╭──

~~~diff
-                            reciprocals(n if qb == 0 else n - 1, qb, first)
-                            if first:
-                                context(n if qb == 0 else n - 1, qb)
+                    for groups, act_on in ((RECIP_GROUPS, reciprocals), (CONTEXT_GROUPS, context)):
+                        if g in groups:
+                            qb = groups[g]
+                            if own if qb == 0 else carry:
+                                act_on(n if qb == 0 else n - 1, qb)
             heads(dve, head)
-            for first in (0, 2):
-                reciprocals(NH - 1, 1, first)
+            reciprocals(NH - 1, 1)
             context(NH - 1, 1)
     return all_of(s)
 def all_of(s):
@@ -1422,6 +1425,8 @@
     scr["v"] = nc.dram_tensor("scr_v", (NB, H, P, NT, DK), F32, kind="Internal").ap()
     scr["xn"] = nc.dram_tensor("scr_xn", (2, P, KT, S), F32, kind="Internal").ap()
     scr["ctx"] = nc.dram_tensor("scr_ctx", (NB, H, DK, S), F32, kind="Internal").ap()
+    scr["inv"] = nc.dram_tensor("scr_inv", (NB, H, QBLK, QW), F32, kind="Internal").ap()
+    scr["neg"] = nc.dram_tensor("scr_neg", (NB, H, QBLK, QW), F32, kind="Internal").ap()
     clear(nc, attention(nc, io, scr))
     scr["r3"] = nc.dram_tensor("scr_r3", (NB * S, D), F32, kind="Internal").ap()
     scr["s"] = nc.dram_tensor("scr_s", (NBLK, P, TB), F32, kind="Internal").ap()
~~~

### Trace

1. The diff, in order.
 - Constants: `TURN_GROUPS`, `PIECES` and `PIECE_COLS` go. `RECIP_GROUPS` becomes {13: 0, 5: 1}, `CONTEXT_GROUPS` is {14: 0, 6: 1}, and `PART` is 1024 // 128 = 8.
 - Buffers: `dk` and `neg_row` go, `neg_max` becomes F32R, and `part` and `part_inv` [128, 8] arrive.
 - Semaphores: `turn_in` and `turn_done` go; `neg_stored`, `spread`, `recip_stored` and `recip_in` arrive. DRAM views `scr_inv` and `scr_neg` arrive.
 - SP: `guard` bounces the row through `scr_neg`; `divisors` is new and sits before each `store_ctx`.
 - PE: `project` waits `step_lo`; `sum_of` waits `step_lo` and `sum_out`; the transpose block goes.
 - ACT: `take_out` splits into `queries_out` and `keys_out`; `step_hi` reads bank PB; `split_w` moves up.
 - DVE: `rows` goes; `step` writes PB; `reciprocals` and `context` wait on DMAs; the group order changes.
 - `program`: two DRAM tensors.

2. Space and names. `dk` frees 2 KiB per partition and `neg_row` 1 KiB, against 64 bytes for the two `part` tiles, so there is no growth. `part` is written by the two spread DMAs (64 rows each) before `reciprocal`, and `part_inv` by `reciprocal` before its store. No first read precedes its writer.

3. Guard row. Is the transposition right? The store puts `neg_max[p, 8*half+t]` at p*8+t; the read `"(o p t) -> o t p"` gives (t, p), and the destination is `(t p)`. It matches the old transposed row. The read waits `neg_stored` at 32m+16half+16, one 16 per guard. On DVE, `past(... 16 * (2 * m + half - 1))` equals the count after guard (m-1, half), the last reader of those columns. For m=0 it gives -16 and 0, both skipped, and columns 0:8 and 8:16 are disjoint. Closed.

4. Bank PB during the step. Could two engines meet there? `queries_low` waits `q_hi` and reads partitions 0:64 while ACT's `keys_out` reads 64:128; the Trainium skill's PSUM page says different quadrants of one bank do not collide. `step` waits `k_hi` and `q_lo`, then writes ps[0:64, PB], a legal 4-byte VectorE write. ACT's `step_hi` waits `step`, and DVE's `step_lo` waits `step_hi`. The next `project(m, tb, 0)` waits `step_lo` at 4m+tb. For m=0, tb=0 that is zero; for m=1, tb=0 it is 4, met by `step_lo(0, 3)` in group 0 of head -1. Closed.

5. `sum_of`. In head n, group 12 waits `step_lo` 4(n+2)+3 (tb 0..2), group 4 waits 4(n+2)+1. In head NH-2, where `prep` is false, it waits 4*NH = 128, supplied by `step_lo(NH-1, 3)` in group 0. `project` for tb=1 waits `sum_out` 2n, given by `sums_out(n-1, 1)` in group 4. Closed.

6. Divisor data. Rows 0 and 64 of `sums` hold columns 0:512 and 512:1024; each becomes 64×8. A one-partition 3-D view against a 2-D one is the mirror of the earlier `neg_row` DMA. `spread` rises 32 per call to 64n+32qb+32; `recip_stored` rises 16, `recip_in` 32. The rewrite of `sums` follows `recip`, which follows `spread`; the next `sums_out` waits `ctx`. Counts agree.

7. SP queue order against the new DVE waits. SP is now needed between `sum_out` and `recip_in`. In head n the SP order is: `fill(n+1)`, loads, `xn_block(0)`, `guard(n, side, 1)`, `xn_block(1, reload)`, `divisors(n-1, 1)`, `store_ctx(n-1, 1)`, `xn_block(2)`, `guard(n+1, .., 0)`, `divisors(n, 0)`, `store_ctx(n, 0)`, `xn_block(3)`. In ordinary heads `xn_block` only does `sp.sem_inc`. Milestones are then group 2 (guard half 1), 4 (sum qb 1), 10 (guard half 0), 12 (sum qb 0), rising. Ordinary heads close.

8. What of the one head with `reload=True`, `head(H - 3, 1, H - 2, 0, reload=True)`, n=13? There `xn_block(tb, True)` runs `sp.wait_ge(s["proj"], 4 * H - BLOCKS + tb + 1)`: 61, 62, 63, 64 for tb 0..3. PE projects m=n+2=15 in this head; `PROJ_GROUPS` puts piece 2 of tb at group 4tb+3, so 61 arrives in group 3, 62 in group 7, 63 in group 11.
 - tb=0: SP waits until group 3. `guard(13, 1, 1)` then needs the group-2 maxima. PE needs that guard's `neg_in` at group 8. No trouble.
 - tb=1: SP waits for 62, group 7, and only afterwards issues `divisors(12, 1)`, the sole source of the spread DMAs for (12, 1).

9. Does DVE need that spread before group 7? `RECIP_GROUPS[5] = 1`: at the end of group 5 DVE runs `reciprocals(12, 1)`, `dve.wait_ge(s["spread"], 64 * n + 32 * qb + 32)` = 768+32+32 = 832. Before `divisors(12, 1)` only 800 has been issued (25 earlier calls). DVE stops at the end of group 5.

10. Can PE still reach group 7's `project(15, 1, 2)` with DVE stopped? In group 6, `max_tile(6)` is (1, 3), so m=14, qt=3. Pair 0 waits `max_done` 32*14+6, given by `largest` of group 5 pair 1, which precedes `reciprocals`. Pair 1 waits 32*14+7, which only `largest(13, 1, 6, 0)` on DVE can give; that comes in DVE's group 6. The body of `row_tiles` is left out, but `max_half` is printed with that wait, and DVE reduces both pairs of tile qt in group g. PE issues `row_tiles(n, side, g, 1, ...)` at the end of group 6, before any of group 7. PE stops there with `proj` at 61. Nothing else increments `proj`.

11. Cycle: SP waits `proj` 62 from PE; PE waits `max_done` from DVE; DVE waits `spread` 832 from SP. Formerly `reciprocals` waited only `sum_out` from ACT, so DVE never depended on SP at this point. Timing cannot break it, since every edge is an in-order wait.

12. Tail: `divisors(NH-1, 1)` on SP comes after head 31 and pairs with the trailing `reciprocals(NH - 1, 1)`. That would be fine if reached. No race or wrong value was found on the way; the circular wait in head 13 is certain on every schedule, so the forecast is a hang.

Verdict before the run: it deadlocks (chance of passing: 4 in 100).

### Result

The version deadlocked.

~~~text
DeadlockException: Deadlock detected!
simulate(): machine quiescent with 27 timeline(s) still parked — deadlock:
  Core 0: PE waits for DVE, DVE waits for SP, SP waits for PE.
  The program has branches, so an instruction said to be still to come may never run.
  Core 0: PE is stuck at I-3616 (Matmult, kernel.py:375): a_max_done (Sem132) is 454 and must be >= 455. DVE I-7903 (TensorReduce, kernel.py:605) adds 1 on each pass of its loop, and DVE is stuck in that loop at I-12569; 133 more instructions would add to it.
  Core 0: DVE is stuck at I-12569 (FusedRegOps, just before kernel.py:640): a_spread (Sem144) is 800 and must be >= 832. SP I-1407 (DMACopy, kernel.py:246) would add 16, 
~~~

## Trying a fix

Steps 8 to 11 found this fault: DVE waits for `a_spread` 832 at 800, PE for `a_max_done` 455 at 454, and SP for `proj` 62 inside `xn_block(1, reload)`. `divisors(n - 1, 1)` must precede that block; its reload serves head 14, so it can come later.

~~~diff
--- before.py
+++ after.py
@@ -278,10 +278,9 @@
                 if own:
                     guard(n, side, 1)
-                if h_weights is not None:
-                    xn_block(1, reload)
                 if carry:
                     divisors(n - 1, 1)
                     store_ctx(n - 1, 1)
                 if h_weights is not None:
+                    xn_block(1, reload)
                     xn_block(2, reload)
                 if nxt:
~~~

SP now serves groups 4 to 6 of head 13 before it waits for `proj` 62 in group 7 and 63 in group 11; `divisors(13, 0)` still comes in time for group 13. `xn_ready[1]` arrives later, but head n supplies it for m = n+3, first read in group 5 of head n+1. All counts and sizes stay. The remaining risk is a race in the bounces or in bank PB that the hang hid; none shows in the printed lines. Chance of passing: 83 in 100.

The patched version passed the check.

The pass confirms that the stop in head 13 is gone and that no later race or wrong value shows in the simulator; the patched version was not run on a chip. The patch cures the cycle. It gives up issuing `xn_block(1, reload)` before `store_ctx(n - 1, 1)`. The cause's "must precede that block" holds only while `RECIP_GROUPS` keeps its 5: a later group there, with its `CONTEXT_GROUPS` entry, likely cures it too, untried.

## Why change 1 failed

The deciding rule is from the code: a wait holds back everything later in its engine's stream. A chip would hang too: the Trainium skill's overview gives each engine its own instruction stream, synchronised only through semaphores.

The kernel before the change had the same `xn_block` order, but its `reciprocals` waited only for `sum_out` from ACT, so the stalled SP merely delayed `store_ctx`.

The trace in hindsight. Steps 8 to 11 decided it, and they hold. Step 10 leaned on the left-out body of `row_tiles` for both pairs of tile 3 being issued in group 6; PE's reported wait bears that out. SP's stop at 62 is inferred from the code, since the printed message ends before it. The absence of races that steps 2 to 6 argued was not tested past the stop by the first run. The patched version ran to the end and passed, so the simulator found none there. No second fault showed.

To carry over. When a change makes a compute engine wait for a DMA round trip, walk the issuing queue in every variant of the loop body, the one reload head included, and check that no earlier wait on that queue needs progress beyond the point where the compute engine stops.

╰──

* _WHAT YOU NEED TO DO_
Take exactly the lines from the one containing "group 4. Closed." through the one containing "6. Divisor data." in the data above, and output them with nothing added.

* _OUTPUT OF THE EXERCISE_
5. `sum_of`. In head n, group 12 waits `step_lo` 4(n+2)+3 (tb 0..2), group 4 waits 4(n+2)+1. In head NH-2, where `prep` is false, it waits 4*NH = 128, supplied by `step_lo(NH-1, 3)` in group 0. `project` for tb=1 waits `sum_out` 2n, given by `sums_out(n-1, 1)` in group 4. Closed.

6. Divisor data. Rows 0 and 64 of `sums` hold columns 0:512 and 512:1024; each becomes 64×8. A one-partition 3-D view against a 2-D one is the mirror of the earlier `neg_row` DMA. `spread` rises 32 per call to 64n+32qb+32; `recip_stored` rises 16, `recip_in` 32. The rewrite of `sums` follows `recip`, which follows `spread`; the next `sums_out` waits `ctx`. Counts agree.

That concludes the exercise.